4. Section 7 of the Partnership Agreement shall be deleted in its entirety and amended to read as follows:
7. Loan Arrangements. Pursuant to (a) the Amended and Restated Credit Agreement, dated as of November 5, 1999, as amended as of July 25, 2000, December 19, 2001, March 28, 2002, March 28, 2003 and as of December 9, 2004 (the “Term Credit Agreement”) and (b) the Credit Agreement, dated as of March 28, 2003, as amended as of December 9, 2004 (the “Revolving Credit Agreement” and together with the Term Credit Agreement, the “Credit Agreement”), each among Universal City Development Partners, Ltd. (“UCDP”), the banks listed therein and JPMorgan Chase Bank, as administrative agent and collateral agent, HII as general partner of UCDP, as debtor, is subject to certain obligations and restrictions. If the HII causes UCDP to enter into loan arrangements which are different than the Credit Agreement, the Partners agree to act reasonably to modify those provisions of this Agreement which were drafted to reflect the Credit Agreement so as to reflect such loan arrangements.

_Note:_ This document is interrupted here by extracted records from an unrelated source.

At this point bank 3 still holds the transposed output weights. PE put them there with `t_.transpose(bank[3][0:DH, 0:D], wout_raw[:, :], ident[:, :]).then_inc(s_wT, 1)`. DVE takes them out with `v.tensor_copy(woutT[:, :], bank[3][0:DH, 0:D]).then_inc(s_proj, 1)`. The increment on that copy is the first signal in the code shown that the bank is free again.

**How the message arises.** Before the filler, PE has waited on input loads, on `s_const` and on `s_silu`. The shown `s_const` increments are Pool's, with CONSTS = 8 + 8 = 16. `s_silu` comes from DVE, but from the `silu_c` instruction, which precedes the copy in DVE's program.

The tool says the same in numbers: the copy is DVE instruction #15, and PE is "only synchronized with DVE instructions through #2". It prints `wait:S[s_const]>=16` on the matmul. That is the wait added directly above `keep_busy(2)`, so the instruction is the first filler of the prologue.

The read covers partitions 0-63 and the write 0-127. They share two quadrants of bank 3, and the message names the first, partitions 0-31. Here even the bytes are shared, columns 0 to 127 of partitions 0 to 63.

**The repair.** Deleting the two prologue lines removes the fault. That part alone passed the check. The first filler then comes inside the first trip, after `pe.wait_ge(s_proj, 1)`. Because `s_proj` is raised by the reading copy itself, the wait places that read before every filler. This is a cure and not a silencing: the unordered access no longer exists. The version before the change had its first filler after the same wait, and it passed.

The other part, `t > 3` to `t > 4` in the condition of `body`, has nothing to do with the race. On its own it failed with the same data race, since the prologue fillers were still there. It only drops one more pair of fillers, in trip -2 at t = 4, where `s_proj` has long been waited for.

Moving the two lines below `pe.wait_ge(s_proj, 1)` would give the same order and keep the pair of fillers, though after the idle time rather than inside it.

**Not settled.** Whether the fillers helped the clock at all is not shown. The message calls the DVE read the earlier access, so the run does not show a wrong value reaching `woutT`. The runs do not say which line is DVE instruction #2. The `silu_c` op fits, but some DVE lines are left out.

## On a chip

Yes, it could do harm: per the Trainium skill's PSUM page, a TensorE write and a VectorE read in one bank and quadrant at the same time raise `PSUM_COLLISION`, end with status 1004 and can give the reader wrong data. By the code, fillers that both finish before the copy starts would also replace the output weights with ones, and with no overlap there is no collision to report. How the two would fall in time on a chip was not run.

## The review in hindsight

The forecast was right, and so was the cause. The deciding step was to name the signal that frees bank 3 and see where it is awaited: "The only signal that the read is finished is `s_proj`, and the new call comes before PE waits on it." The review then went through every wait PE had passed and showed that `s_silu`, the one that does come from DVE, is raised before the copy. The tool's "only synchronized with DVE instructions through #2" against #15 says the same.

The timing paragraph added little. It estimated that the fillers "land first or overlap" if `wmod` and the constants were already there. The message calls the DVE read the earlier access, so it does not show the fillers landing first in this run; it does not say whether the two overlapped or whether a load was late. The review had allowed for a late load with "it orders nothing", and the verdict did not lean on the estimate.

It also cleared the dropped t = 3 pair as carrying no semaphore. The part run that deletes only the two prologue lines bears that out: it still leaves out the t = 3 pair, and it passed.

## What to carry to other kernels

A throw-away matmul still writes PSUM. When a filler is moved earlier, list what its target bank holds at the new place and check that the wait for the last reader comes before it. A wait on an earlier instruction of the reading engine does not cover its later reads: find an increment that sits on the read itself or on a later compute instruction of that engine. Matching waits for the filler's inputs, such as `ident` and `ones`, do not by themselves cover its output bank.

5. Section 11 of the Partnership Agreement shall be amended to (a) delete the reference to “Blackstone UTP A” and replace it with a reference to “Blackstone Capital Partners A,” (b) delete the reference to “Blackstone UTP” and replace it with a reference to “Blackstone Capital Partners” and (c) delete the second and third sentences in their entirety and insert the following sentences in their place, “The Blackstone Representatives are Xxxxxx X. Xxxxxx, Xxxxx X. Xxxxxxxxx and Xxx X. Xxxxxxxx. The Universal Representatives are Xxxxxx X. Xxxxxxxx, Xxxxxxx Xxxxxxxx and Xxxx Xxxxxxx.”
6. Section 11 of the Partnership Agreement shall be further amended to add the following language at the end of that Section:
“The Representatives shall have the authority to appoint and terminate officers of the Partnership and retain and terminate employees, agents and consultants of the Partnership and to delegate such duties to any such officers, employees, agents and consultants as the Representatives deem appropriate, including the power, acting individually or jointly, to represent and bind the Partnership in all matters, in accordance with the scope of their respective duties.”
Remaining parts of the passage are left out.